I walked around the long south wall of the convent, toward the gate. Above everything—lift your eyes for a moment above the pavements, above the red roofs, above the clock tower of the library and the spire of the church, above the grimy flats, above that whole quarter of the city—stood the Spielberg Fortress, where the Austrian Emperors used to keep their political prisoners. It is interesting to reflect that while the secrets of genetics were being revealed for the first time down there in the back garden of the monastery, the secrets of democracy and subversion were being revealed for the thousandth time in the dungeons on the hill above: nature, both human and plant, under torture. Did he know about it? Of course he did. And what did he
think
about it, eh? In 1858 the Habsburgs abandoned the Spielberg as a political prison, but you can’t take the stain away from a place like that. Within a century the Gestapo was putting it back to use.

I looked in through the garden gate.
Klášter
, cloister. White buildings bordered the expanse of grass and lent the place something of the atmosphere of a university college—the fellows’ garden, perhaps. One almost expected figures in gowns.
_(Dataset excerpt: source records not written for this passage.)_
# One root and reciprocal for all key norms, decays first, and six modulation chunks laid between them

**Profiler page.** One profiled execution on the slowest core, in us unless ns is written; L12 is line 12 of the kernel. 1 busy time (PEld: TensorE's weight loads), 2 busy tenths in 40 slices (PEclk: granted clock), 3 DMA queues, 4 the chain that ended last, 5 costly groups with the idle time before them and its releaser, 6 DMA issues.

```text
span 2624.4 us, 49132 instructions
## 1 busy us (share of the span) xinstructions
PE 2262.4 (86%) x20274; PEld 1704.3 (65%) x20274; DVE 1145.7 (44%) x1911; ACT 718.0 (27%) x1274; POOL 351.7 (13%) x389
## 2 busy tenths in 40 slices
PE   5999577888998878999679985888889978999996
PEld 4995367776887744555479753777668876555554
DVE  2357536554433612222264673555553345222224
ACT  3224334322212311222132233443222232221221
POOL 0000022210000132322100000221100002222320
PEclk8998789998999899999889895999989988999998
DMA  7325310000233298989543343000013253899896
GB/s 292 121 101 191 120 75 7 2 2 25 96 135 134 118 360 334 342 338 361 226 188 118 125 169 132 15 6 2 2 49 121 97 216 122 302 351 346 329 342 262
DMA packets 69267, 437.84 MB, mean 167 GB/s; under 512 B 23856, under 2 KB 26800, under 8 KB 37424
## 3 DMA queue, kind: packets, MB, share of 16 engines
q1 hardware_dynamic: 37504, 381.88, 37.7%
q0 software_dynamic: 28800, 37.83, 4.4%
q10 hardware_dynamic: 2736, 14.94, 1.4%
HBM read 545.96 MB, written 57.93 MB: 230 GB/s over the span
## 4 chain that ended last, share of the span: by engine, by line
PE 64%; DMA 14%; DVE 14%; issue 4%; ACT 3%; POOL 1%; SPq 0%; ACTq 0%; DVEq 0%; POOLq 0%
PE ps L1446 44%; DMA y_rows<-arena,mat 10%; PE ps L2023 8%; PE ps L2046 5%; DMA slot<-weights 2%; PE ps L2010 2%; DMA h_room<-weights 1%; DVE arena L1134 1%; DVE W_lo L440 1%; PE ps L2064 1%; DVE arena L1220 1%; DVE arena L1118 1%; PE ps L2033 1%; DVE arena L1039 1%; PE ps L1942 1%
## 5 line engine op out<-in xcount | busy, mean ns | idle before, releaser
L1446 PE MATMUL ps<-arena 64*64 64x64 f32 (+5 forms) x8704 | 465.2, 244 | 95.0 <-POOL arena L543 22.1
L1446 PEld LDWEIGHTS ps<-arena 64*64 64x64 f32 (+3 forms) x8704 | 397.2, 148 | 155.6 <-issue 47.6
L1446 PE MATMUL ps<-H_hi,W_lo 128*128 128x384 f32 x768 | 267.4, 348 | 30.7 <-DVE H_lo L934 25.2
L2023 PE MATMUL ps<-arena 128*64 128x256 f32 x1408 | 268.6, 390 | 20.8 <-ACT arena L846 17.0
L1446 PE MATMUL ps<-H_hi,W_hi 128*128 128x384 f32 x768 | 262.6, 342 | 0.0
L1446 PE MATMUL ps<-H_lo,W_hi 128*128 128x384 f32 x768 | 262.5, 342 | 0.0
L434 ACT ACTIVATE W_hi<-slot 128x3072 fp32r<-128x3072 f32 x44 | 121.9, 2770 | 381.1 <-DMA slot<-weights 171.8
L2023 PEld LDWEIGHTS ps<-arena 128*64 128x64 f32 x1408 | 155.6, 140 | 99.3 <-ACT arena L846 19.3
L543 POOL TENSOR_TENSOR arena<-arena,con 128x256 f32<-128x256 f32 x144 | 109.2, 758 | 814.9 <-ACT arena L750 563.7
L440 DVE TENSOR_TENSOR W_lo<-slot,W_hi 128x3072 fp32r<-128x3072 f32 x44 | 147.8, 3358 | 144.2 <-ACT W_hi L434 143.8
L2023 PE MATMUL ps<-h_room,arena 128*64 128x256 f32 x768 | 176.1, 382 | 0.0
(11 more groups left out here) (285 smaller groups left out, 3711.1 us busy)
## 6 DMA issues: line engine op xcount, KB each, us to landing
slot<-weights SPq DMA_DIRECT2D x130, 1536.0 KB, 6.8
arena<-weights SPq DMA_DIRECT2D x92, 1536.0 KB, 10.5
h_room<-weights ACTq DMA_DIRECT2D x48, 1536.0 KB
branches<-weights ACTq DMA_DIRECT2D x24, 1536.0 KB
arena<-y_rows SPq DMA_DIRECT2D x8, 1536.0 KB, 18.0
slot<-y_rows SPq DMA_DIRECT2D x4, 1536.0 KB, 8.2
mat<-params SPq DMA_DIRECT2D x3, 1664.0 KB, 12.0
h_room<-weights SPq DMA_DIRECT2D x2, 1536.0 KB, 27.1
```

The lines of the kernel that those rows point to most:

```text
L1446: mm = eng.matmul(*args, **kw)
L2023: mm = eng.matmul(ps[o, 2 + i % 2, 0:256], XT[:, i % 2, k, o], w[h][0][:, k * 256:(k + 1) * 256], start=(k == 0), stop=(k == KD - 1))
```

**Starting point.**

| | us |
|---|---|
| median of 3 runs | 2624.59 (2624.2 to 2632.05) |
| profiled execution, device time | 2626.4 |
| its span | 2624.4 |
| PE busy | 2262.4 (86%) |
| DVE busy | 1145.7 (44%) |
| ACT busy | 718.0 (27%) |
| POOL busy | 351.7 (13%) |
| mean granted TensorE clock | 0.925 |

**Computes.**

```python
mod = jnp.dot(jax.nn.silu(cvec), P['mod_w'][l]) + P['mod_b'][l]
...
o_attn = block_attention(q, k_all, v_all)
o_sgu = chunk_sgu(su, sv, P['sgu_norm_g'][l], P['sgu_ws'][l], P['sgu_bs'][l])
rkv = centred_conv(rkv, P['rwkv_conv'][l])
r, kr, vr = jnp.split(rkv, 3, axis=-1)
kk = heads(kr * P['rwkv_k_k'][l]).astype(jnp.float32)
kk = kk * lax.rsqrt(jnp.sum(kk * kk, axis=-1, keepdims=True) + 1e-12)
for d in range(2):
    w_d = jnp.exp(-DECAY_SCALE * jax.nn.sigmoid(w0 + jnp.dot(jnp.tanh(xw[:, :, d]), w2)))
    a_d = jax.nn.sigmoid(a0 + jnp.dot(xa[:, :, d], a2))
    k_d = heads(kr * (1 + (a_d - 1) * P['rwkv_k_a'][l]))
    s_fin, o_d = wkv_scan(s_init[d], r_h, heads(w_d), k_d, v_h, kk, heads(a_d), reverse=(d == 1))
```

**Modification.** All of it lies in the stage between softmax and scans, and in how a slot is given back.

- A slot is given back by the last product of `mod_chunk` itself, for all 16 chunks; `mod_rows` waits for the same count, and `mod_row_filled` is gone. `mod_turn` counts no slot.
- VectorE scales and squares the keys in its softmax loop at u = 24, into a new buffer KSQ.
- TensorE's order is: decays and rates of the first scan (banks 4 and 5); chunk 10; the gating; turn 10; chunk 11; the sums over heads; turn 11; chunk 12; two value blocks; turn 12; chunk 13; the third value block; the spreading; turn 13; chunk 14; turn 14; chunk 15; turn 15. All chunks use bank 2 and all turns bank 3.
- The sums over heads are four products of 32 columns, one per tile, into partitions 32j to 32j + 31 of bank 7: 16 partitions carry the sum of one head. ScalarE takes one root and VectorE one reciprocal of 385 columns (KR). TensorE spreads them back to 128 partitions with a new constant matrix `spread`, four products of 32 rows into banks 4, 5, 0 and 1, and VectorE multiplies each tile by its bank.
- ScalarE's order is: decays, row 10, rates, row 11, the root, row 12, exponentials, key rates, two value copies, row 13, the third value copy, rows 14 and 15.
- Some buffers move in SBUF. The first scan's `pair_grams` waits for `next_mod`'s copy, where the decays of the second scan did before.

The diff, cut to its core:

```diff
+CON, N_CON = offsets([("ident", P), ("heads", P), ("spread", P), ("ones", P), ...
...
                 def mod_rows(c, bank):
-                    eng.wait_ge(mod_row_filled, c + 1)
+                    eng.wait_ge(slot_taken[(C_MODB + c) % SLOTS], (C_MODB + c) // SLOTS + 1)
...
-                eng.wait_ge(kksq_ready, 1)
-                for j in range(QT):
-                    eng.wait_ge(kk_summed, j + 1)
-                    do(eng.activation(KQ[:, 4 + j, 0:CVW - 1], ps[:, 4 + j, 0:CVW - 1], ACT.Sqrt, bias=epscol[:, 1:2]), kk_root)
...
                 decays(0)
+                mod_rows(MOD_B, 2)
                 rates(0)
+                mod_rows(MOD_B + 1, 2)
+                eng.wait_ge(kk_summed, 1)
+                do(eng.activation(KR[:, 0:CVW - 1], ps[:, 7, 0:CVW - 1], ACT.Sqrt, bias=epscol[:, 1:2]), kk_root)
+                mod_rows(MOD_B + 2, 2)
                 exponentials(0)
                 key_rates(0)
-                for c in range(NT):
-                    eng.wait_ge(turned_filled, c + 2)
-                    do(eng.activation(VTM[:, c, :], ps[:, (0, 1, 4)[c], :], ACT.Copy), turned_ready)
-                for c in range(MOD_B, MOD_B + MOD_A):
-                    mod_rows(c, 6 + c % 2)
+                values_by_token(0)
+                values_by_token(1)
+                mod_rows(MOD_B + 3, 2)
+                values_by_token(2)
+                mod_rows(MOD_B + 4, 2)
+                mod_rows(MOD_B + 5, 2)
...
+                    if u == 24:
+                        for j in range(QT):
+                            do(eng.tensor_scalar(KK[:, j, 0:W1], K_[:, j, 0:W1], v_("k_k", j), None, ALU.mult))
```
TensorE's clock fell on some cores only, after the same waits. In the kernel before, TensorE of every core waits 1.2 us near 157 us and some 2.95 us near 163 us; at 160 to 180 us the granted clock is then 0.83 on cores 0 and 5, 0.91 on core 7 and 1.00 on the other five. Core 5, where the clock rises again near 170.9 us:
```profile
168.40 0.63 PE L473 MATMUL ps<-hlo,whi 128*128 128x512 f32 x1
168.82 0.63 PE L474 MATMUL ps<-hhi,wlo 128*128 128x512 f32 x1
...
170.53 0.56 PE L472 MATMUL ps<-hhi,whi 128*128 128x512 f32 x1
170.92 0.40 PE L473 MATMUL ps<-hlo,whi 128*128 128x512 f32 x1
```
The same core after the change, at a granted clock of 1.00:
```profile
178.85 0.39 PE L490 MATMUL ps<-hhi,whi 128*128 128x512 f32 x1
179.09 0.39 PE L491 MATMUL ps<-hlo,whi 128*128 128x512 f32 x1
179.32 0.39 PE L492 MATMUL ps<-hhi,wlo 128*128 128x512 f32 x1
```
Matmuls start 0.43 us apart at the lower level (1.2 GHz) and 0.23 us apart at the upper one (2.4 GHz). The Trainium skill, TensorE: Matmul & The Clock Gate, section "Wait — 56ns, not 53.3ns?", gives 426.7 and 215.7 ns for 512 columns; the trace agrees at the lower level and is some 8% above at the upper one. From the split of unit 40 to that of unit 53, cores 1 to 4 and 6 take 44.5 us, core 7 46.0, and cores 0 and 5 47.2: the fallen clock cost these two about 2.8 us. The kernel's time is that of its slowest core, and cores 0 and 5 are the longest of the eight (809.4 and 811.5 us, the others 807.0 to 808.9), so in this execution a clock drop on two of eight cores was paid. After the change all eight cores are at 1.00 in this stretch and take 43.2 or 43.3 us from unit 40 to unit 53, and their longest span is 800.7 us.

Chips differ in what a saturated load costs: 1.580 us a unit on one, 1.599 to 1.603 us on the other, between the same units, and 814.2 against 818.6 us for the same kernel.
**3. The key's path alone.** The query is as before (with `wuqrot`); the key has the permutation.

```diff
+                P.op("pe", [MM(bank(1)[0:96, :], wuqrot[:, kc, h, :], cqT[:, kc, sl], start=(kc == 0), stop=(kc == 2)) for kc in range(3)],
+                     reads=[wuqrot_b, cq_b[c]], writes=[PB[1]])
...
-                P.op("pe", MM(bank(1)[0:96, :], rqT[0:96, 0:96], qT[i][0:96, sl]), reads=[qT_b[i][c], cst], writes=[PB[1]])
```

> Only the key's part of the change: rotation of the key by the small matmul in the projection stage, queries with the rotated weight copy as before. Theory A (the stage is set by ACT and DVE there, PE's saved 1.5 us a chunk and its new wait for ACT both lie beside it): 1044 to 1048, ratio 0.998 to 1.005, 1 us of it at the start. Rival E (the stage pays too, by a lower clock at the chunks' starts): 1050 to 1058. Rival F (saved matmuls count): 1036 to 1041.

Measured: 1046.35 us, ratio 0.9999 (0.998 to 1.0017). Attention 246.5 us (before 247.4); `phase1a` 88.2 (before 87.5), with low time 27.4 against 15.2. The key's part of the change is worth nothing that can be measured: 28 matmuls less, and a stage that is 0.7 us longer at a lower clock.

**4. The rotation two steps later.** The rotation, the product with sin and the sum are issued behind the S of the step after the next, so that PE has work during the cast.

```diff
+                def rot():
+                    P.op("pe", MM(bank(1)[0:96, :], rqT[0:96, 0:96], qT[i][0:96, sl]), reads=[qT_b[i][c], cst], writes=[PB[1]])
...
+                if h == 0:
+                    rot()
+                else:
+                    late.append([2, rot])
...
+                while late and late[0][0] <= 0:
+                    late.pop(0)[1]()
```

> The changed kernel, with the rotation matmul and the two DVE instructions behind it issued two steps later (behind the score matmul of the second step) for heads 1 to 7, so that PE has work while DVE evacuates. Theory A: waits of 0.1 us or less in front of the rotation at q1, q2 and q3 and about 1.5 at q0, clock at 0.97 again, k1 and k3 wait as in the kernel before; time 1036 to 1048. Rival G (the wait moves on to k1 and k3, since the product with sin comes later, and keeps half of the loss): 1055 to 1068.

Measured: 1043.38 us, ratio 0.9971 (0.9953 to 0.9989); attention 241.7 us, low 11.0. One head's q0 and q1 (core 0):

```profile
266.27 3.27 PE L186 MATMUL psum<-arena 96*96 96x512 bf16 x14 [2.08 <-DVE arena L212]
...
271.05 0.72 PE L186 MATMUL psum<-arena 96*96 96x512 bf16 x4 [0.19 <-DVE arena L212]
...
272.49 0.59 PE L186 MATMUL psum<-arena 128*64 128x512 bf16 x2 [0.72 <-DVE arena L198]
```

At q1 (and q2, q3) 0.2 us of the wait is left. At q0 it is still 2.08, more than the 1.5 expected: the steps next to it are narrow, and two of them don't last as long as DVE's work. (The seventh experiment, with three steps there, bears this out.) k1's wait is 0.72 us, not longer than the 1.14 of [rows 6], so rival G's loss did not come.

I am as suspicious as anyone of appeals to the emotions, but I am honest. I admit I felt a curious excitement as I stood there, a sense that everything had somehow focused down to this: this
space, these solemn buildings with their red roofs and dormer windows, this quiet place beneath a summer sky with a woman wandering along the path with her dog (dachshund), and a gardener weeding, and two men strolling toward the archway on the far side, and a sign saying
MENDELIANUM
. Oh yes, I felt something as I stood looking across the lawns: something stirring in the bowels as well as in the brain, something that evades the grasp of words. The beds beneath the windows were where he first grew his plants. That long rectangle of gravel running across the grass was where his greenhouse had stood, where he’d puttered among the peas, muttering to himself, counting and numbering, dabbing with his camel-hair brush, planting seeds, counting again, always counting … This acre of space was where it all started, where the stubborn friar lit a fuse that burned unnoticed for thirty-five years until they discovered his work in 1900 and the bomb finally exploded. The explosion is going on still. It engulfed me from the moment of my conception. Perhaps it will engulf us all eventually.